══ Source records ══
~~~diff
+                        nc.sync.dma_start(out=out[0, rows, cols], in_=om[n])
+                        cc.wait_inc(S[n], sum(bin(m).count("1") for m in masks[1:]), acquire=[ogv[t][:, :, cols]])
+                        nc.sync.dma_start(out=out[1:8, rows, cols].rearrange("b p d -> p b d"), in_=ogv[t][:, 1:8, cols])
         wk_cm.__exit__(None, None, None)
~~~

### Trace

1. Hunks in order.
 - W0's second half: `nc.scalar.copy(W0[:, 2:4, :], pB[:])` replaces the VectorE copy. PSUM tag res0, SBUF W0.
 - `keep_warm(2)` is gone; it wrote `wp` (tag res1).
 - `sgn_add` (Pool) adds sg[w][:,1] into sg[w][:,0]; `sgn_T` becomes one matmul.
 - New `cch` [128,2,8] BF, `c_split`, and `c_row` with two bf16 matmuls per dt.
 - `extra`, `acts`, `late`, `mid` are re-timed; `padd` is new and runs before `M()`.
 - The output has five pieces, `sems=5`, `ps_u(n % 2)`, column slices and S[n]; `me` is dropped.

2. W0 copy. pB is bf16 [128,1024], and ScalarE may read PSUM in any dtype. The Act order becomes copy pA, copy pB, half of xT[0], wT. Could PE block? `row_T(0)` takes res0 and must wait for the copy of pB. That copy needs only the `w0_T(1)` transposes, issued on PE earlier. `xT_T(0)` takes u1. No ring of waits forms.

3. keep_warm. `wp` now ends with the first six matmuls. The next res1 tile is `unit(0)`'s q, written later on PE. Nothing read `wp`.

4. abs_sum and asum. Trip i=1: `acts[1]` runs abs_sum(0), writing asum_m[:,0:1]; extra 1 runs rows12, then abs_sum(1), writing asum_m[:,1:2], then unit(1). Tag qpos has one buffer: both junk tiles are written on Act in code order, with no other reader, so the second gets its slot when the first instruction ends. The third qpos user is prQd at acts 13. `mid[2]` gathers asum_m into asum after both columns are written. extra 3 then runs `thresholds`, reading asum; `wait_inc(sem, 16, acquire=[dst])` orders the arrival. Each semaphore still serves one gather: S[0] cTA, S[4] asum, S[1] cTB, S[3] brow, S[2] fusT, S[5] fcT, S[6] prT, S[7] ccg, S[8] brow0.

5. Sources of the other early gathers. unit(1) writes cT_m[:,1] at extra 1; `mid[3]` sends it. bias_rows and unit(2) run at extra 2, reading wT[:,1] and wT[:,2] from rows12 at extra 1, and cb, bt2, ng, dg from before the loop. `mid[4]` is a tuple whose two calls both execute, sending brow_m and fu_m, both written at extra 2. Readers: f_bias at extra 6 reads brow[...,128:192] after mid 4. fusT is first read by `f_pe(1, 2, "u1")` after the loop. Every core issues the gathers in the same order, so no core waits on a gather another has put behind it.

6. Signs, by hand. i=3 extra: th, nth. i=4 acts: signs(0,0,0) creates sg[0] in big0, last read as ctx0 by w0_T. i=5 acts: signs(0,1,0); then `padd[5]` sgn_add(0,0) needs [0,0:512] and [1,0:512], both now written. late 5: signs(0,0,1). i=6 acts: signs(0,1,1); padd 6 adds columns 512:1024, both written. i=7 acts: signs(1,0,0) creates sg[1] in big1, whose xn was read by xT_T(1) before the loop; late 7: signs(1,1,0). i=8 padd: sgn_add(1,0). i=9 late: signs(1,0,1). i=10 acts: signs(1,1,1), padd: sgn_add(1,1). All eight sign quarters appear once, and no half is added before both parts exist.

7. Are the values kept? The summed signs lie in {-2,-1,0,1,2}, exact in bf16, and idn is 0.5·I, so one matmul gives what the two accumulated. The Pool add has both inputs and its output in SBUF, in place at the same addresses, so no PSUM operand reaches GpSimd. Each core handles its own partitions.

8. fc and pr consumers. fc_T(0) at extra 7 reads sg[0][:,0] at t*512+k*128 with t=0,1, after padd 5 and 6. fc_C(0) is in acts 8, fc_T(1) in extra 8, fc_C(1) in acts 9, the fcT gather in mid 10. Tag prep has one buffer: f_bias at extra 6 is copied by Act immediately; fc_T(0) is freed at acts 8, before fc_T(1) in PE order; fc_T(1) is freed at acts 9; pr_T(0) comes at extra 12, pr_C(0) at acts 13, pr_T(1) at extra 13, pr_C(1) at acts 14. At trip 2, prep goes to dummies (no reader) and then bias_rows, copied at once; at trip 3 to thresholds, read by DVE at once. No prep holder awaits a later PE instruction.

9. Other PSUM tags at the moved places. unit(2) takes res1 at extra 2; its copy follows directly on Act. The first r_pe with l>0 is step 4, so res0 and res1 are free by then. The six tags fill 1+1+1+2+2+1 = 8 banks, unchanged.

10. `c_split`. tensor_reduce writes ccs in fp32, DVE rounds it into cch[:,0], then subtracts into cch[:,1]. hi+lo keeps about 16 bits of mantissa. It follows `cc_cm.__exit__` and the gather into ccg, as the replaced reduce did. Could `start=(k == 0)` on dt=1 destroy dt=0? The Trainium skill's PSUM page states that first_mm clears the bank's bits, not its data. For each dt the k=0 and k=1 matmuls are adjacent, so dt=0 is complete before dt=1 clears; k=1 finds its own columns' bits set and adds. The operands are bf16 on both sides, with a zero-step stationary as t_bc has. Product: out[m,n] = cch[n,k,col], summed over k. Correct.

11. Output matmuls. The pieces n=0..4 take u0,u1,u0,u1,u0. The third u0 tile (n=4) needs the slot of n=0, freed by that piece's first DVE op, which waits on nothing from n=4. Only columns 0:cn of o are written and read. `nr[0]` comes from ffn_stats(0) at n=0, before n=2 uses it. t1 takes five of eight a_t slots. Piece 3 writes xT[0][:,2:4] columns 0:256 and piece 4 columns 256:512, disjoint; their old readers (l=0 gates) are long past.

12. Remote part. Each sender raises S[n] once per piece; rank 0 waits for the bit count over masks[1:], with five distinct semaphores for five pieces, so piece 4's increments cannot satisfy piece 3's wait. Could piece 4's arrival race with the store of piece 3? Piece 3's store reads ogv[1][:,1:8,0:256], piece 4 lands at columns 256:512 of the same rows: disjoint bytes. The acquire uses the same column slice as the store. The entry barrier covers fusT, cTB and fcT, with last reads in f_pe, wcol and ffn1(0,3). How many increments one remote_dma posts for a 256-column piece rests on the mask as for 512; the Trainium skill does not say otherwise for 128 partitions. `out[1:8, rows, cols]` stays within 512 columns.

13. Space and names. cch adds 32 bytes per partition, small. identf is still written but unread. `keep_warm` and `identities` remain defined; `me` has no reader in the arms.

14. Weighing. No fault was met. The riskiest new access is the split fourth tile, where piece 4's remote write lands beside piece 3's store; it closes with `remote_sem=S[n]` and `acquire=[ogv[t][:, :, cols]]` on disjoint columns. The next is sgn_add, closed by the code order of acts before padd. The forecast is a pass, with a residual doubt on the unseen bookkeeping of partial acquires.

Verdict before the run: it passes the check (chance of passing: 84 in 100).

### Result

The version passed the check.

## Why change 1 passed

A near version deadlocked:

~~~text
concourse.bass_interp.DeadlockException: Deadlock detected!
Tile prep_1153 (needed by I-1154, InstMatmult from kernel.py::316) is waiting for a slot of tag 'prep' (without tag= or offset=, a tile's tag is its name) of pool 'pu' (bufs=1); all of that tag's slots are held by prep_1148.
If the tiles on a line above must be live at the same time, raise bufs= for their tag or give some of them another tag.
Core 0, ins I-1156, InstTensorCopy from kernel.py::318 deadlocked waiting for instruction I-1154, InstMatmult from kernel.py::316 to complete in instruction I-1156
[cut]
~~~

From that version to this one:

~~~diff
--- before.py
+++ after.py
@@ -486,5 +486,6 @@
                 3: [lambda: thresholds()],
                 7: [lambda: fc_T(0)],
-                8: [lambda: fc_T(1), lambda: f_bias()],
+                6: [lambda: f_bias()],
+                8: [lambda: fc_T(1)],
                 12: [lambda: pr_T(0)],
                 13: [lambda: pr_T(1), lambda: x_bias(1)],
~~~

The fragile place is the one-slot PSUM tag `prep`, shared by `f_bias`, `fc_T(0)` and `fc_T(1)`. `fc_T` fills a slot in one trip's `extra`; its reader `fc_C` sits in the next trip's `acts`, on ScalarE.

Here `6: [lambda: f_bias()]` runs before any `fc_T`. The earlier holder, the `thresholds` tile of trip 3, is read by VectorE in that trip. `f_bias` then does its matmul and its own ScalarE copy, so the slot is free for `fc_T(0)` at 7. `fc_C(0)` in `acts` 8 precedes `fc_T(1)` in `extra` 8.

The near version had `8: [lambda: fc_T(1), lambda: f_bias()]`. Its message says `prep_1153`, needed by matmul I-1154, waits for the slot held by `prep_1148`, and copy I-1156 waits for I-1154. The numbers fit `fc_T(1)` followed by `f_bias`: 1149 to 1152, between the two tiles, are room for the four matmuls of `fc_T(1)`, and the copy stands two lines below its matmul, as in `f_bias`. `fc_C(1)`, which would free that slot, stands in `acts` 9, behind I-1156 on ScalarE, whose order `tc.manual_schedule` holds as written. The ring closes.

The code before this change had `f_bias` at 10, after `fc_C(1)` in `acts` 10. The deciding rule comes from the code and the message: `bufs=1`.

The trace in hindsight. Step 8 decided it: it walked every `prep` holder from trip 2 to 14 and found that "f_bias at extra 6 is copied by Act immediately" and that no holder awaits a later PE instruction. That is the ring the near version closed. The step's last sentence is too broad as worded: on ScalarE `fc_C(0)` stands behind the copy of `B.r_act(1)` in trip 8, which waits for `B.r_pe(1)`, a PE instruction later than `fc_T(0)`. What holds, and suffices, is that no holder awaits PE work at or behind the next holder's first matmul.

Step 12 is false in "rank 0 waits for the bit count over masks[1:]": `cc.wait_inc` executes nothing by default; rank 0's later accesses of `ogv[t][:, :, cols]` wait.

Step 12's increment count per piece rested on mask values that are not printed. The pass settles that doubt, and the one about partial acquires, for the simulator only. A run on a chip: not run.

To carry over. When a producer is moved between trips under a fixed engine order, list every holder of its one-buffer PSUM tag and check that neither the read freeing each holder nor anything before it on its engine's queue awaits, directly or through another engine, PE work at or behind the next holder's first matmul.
═══
#### Activity:
Copy out the lines of the data where the string "partitions" occurs.

#### Exercise output:
7. Are the values kept? The summed signs lie in {-2,-1,0,1,2}, exact in bf16, and idn is 0.5·I, so one matmul gives what the two accumulated. The Pool add has both inputs and its output in SBUF, in place at the same addresses, so no PSUM operand reaches GpSimd. Each core handles its own partitions.
12. Remote part. Each sender raises S[n] once per piece; rank 0 waits for the bit count over masks[1:], with five distinct semaphores for five pieces, so piece 4's increments cannot satisfy piece 3's wait. Could piece 4's arrival race with the store of piece 3? Piece 3's store reads ogv[1][:,1:8,0:256], piece 4 lands at columns 256:512 of the same rows: disjoint bytes. The acquire uses the same column slice as the store. The entry barrier covers fusT, cTB and fcT, with last reads in f_pe, wcol and ffn1(0,3). How many increments one remote_dma posts for a 256-column piece rests on the mask as for 512; the Trainium skill does not say otherwise for 128 partitions. `out[1:8, rows, cols]` stays within 512 columns.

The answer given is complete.